Sunday, May 15, 2005

what an emotional day

i'd like to start off this post by aknowledging the fact that i basically just spew anger on this page whenever i get depressed. after i do that, i rarely come back to consider blogging again with newfound insight, and therefore neglect to respond to people's comments, namely bevin regarding my last post. for this, i truly apologize, as the best intentions are usually carried in responses to such posts, and such courtesies should not go unrecognized.
the problem is, i struggle with writing sometimes, mostly because i can't really handle making my thoughts tangible like this. i know its important because if i don't do it, i don't really concentrate on what i'm thinking, and then i just end up coasting through life without a care in the world. while this is an effective coping mechanism, i realize that its faulty and i hope to overcome it soon.
anyway, i've been really emotional lately. whether its a response to recent discussions with suzanne or some sort of looming depression that i'm going to have to deal with soon, i've decided to try to deal with it now, while its happening, rather than later, when i have a breakdown. breakdowns are bad, introspection is good.
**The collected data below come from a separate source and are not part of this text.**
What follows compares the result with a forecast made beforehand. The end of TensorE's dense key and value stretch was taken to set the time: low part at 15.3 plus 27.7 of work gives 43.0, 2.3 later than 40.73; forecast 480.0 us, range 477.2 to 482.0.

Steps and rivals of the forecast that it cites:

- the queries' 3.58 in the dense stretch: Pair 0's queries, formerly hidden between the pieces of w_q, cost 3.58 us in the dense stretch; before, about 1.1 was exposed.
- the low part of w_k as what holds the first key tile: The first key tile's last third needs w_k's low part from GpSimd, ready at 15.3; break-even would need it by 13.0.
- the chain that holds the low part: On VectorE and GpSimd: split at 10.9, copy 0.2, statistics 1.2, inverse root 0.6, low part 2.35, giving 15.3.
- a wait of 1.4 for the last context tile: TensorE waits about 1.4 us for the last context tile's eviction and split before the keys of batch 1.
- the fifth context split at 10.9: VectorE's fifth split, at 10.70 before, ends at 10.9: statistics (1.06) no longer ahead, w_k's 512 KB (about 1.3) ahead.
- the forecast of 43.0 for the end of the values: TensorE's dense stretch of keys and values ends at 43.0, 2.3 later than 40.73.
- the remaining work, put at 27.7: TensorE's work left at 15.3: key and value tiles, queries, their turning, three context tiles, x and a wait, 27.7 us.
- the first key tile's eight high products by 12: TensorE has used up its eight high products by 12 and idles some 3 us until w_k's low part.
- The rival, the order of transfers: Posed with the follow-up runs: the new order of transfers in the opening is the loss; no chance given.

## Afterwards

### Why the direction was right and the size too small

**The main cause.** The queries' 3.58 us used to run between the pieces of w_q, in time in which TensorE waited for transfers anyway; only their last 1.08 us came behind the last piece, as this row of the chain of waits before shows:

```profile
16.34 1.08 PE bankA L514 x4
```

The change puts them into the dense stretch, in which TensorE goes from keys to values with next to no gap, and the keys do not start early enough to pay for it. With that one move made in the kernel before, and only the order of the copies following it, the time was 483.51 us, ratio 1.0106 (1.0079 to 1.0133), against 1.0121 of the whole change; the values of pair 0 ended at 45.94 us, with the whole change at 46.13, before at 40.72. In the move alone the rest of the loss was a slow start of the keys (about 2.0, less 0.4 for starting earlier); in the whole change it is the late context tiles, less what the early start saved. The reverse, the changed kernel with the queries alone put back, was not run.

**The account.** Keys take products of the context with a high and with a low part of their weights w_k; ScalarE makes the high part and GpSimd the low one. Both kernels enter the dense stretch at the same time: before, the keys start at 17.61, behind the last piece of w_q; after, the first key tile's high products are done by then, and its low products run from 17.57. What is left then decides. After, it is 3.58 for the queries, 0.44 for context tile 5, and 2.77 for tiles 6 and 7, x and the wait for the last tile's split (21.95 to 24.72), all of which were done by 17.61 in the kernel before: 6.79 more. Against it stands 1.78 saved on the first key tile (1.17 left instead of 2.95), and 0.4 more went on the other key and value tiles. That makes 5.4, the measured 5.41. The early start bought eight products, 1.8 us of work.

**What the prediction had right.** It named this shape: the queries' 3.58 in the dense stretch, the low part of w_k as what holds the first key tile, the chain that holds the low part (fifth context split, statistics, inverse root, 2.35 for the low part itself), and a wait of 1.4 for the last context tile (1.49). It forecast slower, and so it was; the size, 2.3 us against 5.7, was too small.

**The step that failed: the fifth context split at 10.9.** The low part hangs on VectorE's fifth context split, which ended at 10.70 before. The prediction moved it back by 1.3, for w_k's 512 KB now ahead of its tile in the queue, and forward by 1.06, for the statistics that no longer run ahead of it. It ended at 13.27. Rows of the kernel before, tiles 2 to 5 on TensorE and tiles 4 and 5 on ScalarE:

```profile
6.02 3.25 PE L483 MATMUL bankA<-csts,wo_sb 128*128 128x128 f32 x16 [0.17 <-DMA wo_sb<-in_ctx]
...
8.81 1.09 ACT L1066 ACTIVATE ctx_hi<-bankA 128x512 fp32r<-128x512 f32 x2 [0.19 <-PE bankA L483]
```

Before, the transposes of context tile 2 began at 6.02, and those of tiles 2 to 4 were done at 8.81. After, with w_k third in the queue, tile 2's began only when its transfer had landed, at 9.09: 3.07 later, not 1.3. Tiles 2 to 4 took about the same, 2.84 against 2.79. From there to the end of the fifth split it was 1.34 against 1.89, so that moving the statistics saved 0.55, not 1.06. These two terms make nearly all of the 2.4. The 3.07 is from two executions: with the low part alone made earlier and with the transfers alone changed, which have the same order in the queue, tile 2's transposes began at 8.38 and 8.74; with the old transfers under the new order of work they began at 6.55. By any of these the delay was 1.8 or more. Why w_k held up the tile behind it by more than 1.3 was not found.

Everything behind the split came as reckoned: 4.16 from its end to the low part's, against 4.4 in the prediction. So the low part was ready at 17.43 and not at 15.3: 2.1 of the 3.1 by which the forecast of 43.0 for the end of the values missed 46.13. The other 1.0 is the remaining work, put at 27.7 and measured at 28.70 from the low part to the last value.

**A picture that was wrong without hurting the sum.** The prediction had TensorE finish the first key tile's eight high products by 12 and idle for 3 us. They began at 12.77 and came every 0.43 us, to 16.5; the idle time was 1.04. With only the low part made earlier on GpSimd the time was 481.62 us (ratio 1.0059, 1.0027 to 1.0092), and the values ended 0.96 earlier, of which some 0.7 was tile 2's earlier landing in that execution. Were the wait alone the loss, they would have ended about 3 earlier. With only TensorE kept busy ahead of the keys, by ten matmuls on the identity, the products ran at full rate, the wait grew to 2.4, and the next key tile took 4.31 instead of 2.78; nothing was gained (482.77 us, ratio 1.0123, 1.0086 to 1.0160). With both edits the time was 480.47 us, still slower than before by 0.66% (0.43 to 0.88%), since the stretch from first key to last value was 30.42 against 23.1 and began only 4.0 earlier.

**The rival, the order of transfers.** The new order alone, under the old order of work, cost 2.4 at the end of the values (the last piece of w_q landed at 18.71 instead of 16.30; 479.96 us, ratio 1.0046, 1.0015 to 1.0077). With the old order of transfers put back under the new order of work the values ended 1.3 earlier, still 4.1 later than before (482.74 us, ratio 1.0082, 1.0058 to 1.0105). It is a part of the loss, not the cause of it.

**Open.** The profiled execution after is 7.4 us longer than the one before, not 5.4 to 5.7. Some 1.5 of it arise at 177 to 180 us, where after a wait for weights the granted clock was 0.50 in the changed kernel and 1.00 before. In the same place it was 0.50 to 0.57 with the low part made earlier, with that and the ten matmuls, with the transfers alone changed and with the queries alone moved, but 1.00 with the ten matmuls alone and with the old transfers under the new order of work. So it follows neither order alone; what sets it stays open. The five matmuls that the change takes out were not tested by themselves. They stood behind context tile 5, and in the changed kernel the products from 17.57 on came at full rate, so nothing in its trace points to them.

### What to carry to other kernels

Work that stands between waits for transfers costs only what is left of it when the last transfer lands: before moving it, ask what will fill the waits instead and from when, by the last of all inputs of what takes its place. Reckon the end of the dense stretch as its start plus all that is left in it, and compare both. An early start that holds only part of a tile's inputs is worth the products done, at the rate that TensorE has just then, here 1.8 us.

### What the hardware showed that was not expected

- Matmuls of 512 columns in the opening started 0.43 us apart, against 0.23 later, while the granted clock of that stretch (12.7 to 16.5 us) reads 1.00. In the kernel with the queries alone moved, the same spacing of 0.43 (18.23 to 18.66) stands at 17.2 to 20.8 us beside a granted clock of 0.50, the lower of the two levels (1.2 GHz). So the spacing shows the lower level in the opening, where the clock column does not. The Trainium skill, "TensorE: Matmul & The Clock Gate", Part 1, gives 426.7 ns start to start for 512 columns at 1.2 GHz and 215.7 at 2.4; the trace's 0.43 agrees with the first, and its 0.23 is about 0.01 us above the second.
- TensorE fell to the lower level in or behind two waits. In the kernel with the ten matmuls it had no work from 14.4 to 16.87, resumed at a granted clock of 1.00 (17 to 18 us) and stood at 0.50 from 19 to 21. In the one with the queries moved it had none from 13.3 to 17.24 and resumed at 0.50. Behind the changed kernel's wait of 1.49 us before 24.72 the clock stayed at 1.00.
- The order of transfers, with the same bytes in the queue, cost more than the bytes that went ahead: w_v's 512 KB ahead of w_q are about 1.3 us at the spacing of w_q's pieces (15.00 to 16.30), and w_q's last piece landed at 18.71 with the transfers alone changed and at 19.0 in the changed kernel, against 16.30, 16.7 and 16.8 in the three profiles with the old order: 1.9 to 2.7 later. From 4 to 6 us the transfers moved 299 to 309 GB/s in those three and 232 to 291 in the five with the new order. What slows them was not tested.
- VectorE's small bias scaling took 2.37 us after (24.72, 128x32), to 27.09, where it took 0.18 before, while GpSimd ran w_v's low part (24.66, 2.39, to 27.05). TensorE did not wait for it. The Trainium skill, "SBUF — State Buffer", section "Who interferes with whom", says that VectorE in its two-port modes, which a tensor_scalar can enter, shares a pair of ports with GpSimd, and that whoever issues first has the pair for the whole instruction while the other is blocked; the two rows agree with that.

back to me being emotional...and incapable of carrying a train of thought. anyway. i got into rochester yesterday morning, and since i caught the red-eye out of san diego, i was traveling all night and therefore quite exhausted upon my arrival. i came home, threw my things to the floor, and collapsed on the couch. after a brief conversation with my dearest, i proceeded to waste the rest of the afternoon watching rubbish on tv. hbo had a fascinating documentary on head trauma, and the teenage victims of such trauma as a result of underage drinking. i don't know what it is about hbo, but i found myself moved to tears as a result of this program (last time i remember this happening i was watching harry potter on hbo...go ahead and laugh, but when he's looking at that mirror, wishing that his parents were actually by his side instead of just in the mirror, its damn depressing). anyway, the only reason i mention this is because i am very rarely moved to tears. its like a long time ago i turned off my empathy, and it only chooses to come out at the strangest of moments (example, harry potter).
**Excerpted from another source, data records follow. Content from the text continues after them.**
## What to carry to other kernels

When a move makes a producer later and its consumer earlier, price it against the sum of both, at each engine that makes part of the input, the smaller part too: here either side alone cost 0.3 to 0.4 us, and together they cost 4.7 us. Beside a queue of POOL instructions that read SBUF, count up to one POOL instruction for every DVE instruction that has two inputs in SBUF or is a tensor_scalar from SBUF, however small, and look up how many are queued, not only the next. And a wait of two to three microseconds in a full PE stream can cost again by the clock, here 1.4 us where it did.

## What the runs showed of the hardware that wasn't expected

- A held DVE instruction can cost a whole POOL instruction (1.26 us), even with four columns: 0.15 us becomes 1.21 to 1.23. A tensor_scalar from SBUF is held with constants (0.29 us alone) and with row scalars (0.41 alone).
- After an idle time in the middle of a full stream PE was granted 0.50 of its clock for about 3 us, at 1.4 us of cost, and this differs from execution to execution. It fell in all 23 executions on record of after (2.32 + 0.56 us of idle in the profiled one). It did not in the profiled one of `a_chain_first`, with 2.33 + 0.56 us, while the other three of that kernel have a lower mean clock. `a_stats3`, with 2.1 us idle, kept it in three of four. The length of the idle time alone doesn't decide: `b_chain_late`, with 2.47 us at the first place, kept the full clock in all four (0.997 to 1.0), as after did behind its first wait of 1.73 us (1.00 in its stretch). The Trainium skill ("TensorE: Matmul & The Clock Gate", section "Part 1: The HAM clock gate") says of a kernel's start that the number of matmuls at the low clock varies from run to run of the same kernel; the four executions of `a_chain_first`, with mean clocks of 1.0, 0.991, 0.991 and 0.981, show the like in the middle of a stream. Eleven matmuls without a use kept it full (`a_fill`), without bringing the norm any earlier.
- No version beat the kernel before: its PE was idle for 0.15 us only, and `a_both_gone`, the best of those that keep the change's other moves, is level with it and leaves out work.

well, today my brother graduated from syracuse university, and i found myself again moved to tears, and not just once because i was proud of him (which incidentally, i really am. valedictorian of his class, university scholar, and elected representative of the university scholars to give the only student speech during the convocation of the entire graduating class of syracuse university 2005. do you know how many fucking schools are in this university...35 million), but actually crying several times after the initial pride. i didn't know what the hell was going on. i didn't even get this emotional at my graduation. well, after the fourth or fifth time that i had to wipe my eyes, i decided that my journal would be a good distraction, so i started writing to try and understand what was going on inside of me. my brother gave his speech, which was truly impressive, not just because he's an engineering student, yet surprisingly articulate and poignant, but also because it wasn't just a speech that's like, "syracuse rocks, we all had good times here and now we're gonna go rock the world." my brother actually considered a lot of weighty global issues, and furthermore successfully recognized that there was a room full of budding potential without getting cheesy.
it didn't hit me at first, it wasn't until much later in jane goodall's speech (that's right, their convocation speaker was jane "25 years in the jungle with chimps" goodall) that i realized what was really getting to me. a convocation is a celebration off a big old room full of potential. we celebrate this potential because there are so many horrible problems in the world, and we're hoping that maybe one out of the 3,500 people in the room will make a magnificent, positive contribution to society. this is beautiful to me. it almost makes me want to cry right now. one person, who cares enough, and tries hard enough, might actually make a difference one day, and really anyone can do it, we just need to figure out how. maybe the fact that i think this concept is so beautiful should further elucidate the love i have for a certain leftist, anarchist activist that i like to call my own. i think this is so beautiful to me because i'm just so convinced sometimes that it doesn't matter what i do with my life. today i realized that it really does matter, and that i really do want to make a difference. much like my dear suzanne, i can feel the pain that surrounds me, and now, all of a sudden, i want more than anything to be able to do something to make it better.
my mind is just swelling right now with an array of unintelligible and depressing thoughts, and thus the problem i always seem to run into. the more i write, the more i think, the more i want to cry because i feel helpless.
this is too longwinded right now, but if anyone is interested, i have further stories regarding today that involve FDR and a sad little imprisoned chimpanzee that almost drowned. it all ties together, i just couldn't fit it all here right now.
whew...it feels good to get all that out.